- [TASK DETAILS] Starting at the line that has "to other kernels.**" and stopping after the line that has "- A VectorE", reproduce the listing below exactly; omit everything else.

---------- RECORDS FOR THE EXERCISE ----------

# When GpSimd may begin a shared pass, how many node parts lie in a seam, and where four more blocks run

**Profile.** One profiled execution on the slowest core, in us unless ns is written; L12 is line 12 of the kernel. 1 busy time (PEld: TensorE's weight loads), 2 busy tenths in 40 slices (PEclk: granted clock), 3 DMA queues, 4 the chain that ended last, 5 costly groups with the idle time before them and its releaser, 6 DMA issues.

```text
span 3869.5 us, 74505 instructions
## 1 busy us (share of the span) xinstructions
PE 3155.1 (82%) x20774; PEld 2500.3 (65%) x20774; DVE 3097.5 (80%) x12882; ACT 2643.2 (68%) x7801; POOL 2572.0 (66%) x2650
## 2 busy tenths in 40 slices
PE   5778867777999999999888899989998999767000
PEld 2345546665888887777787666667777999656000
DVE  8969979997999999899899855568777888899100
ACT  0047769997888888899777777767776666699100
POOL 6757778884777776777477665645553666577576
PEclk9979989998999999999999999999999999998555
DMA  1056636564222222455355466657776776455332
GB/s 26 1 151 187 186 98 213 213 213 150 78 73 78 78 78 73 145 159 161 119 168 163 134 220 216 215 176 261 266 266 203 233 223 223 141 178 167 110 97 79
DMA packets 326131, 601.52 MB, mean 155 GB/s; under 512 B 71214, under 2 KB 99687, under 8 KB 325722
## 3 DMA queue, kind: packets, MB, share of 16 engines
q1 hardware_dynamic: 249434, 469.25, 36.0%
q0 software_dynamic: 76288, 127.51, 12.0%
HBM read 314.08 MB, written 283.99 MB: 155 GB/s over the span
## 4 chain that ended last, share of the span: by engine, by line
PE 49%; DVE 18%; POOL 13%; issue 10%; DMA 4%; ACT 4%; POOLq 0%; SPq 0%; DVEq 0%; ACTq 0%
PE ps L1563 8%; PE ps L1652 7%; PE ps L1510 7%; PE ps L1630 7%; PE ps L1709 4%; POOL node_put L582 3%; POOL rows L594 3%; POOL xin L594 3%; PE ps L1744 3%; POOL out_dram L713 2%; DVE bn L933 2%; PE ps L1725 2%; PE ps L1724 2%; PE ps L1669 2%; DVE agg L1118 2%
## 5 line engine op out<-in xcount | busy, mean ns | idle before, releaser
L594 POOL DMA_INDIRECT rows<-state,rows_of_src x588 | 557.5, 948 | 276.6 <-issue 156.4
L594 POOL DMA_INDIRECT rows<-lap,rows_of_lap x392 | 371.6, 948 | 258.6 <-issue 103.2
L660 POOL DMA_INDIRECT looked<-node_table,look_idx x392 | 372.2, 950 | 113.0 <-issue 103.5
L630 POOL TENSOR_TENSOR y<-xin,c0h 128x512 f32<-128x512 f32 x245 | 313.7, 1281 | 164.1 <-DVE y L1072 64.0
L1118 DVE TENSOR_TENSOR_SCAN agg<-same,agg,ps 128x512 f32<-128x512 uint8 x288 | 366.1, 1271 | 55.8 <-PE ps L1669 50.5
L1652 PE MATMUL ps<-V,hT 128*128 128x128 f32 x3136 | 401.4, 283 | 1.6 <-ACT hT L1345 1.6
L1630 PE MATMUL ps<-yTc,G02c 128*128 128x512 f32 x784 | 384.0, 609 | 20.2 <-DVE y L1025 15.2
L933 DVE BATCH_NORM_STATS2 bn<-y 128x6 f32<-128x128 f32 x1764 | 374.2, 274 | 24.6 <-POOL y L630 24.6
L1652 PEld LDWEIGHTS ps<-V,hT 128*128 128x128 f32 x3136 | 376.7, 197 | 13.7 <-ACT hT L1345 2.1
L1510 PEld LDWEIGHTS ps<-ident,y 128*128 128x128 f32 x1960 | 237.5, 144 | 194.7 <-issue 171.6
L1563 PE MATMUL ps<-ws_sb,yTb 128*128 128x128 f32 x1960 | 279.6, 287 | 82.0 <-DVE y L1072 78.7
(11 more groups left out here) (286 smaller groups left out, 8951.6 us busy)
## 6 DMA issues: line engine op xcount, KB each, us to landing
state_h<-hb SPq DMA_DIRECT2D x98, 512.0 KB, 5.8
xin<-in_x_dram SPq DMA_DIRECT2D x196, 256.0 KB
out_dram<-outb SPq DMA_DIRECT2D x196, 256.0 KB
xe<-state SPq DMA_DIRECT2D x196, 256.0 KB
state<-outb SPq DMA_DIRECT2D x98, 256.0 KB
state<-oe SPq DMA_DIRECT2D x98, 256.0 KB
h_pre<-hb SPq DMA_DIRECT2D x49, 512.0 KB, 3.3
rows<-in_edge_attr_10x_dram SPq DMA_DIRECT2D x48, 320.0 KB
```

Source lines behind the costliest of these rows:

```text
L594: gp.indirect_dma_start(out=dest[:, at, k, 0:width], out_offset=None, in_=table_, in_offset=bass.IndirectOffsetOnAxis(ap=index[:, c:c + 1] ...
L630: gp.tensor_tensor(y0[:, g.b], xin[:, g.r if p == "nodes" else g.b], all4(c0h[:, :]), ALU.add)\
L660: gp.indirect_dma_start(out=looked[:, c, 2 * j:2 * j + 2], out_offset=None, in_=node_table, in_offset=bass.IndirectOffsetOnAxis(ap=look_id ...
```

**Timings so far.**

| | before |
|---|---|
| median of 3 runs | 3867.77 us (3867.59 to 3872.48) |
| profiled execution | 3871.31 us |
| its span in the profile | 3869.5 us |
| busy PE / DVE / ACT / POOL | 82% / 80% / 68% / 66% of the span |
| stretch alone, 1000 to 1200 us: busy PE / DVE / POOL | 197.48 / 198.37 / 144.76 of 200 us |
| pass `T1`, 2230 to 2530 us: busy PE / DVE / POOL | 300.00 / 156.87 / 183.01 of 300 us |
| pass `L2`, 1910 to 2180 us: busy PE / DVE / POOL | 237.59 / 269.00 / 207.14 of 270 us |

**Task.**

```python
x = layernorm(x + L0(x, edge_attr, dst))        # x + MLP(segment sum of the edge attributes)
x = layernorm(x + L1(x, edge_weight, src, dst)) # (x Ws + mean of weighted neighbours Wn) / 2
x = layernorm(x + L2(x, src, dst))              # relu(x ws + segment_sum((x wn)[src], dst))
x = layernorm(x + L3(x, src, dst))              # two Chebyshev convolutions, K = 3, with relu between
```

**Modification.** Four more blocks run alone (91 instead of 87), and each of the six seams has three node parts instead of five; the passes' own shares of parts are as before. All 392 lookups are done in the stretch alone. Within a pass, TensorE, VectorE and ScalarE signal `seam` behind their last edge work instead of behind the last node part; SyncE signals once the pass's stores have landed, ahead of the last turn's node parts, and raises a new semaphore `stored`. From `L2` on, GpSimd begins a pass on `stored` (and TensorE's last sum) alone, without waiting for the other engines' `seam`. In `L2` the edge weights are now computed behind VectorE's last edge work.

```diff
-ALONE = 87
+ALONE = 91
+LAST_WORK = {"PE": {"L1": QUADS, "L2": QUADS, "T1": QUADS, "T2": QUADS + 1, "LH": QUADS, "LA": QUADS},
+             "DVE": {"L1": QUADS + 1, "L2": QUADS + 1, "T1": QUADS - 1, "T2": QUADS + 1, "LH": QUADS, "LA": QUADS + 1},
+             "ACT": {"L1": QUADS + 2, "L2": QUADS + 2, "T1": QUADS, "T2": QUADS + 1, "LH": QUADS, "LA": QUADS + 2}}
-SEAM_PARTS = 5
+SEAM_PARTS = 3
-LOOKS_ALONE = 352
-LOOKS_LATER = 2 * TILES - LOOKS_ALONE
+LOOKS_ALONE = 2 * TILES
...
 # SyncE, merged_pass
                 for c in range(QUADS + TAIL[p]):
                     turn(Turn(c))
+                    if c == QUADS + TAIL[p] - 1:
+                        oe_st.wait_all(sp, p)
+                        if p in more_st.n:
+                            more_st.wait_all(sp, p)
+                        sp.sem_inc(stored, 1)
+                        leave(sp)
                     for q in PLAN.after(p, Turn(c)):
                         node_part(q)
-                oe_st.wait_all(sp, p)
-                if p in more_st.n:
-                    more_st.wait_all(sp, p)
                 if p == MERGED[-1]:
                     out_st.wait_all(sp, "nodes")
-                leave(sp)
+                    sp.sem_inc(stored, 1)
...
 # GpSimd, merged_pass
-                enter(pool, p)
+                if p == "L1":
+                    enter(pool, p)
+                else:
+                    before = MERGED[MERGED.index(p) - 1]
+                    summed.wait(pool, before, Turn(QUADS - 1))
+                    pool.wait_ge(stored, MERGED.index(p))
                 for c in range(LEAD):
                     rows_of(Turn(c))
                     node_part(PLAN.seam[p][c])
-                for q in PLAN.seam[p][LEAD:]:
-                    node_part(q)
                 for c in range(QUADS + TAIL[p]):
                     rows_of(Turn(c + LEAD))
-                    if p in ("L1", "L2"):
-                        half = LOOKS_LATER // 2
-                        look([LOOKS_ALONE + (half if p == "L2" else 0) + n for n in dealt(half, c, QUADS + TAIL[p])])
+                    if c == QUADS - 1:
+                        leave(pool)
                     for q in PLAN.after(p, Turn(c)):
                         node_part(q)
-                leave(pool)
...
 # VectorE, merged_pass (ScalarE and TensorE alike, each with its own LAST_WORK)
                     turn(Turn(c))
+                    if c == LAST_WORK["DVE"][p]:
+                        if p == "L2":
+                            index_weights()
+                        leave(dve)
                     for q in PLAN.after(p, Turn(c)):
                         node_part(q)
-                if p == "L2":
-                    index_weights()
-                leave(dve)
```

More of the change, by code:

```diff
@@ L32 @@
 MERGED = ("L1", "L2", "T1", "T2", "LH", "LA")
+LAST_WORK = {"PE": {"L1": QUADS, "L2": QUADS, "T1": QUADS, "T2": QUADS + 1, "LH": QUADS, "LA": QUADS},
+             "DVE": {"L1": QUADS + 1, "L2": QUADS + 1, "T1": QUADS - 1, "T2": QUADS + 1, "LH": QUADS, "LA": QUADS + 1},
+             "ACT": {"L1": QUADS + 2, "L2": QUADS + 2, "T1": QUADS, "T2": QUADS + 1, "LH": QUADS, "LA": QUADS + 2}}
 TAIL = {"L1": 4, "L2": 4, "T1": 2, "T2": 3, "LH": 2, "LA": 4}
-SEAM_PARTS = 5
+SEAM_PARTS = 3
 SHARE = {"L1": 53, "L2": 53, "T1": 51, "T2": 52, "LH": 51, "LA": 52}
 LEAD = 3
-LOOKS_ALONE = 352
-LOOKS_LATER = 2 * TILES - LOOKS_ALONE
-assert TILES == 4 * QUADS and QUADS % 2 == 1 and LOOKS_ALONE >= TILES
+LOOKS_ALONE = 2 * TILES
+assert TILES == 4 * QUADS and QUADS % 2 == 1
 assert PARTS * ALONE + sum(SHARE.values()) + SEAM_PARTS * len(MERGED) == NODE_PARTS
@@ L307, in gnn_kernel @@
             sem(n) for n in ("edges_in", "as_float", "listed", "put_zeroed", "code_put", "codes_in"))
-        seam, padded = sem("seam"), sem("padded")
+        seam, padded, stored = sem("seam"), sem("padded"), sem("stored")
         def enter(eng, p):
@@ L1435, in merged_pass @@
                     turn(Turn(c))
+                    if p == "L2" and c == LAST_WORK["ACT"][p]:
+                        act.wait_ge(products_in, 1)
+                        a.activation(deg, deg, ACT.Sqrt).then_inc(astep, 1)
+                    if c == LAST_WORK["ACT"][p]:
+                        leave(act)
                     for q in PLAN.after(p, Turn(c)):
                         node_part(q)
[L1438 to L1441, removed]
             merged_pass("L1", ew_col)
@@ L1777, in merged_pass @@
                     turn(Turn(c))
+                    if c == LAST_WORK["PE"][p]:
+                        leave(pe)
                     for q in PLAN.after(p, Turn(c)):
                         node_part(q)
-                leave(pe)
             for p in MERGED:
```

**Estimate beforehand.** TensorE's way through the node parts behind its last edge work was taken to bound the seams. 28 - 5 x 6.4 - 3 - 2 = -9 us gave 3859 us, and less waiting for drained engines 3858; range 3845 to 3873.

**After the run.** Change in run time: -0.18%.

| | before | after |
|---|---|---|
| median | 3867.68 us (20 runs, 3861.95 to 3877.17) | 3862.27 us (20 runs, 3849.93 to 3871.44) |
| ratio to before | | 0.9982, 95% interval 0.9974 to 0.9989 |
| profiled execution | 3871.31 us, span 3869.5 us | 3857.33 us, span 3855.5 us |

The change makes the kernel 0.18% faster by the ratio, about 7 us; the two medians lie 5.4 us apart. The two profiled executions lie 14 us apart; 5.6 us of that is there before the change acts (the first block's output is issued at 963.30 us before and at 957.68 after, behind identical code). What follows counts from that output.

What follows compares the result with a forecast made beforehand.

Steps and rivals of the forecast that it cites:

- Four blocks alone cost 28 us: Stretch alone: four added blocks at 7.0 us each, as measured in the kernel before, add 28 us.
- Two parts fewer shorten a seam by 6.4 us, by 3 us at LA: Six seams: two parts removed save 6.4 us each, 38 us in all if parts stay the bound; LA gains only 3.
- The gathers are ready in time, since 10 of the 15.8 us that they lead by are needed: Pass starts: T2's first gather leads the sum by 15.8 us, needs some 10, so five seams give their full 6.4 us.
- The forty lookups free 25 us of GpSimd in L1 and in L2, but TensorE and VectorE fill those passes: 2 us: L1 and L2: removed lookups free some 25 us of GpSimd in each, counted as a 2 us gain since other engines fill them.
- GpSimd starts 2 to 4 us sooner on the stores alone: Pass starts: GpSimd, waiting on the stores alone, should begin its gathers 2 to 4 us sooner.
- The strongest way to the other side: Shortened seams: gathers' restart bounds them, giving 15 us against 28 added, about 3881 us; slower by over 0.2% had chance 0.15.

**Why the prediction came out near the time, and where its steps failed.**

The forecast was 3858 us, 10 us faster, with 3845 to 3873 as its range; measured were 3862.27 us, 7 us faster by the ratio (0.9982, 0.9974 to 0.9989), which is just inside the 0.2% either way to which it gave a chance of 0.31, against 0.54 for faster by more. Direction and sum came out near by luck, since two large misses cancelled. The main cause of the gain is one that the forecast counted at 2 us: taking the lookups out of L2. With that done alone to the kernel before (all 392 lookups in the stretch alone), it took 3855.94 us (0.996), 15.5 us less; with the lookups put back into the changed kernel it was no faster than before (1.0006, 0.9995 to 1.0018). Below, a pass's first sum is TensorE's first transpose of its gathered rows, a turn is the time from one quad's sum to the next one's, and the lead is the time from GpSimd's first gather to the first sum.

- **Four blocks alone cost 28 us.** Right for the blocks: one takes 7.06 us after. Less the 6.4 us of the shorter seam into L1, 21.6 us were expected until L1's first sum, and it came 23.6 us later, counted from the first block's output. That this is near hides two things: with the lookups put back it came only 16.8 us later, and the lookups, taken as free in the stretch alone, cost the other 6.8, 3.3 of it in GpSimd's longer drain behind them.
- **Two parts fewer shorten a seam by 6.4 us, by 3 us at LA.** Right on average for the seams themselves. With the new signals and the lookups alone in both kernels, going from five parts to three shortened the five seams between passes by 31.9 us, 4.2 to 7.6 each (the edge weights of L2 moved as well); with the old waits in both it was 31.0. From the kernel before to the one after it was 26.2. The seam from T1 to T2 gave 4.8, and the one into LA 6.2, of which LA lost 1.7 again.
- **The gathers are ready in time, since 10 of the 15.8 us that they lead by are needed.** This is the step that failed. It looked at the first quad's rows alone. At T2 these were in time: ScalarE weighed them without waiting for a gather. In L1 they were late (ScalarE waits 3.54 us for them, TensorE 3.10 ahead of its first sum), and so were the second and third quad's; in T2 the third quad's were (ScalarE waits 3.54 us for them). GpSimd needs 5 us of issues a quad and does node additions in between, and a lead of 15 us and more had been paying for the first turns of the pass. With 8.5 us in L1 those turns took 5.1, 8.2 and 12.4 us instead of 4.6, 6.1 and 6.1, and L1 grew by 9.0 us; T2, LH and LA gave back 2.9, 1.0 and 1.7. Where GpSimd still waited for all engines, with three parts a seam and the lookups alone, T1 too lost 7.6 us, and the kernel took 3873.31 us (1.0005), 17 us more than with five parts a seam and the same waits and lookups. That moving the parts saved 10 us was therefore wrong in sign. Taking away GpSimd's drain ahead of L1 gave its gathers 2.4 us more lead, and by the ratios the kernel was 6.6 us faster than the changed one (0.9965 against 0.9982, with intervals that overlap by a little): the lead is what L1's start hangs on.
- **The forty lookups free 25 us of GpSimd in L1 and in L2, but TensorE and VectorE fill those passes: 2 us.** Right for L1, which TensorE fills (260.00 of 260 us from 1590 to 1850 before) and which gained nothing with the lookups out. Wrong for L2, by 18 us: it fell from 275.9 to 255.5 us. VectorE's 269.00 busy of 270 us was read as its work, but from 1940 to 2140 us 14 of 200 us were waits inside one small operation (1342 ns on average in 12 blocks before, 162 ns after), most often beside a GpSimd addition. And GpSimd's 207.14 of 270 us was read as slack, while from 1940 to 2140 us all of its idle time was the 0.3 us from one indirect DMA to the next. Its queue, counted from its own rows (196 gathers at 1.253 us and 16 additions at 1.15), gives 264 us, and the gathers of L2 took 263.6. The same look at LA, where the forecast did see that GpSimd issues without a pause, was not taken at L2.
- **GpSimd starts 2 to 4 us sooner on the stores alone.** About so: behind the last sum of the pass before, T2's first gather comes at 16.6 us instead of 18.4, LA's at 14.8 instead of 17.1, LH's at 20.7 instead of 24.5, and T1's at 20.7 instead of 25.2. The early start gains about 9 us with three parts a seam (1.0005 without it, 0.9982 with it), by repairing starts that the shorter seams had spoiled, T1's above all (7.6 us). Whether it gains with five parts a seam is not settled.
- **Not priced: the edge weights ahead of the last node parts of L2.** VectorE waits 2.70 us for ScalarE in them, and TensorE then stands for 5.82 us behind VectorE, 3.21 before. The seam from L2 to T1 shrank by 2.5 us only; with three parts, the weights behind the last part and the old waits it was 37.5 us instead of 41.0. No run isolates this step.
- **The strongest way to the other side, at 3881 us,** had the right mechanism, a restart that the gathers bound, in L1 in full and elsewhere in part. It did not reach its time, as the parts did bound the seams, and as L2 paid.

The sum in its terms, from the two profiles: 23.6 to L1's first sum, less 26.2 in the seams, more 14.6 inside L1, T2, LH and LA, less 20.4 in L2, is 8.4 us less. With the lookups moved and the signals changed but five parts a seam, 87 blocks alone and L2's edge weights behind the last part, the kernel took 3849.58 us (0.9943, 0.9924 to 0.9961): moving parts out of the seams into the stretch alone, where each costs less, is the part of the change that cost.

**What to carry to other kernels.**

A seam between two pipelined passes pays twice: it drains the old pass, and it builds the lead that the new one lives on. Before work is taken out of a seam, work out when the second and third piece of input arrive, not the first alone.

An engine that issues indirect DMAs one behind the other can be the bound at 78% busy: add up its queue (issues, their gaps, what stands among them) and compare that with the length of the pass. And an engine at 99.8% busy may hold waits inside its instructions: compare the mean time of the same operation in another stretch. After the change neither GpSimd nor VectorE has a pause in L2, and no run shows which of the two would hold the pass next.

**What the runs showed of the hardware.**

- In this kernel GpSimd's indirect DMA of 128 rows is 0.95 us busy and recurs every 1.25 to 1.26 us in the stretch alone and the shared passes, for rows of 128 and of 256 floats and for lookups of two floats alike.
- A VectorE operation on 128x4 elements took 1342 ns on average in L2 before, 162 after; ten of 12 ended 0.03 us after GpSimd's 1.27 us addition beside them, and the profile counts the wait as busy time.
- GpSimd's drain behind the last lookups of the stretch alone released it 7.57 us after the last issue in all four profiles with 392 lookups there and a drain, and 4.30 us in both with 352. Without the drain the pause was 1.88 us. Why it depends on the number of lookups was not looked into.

----------

- [ANSWER BELOW]
**What to carry to other kernels.**

A seam between two pipelined passes pays twice: it drains the old pass, and it builds the lead that the new one lives on. Before work is taken out of a seam, work out when the second and third piece of input arrive, not the first alone.

An engine that issues indirect DMAs one behind the other can be the bound at 78% busy: add up its queue (issues, their gaps, what stands among them) and compare that with the length of the pass. And an engine at 99.8% busy may hold waits inside its instructions: compare the mean time of the same operation in another stretch. After the change neither GpSimd nor VectorE has a pause in L2, and no run shows which of the two would hold the pass next.

**What the runs showed of the hardware.**

- In this kernel GpSimd's indirect DMA of 128 rows is 0.95 us busy and recurs every 1.25 to 1.26 us in the stretch alone and the shared passes, for rows of 128 and of 256 floats and for lookups of two floats alike.
- A VectorE operation on 128x4 elements took 1342 ns on average in L2 before, 162 after; ten of 12 ended 0.03 us after GpSimd's 1.27 us addition beside them, and the profile counts the wait as busy time.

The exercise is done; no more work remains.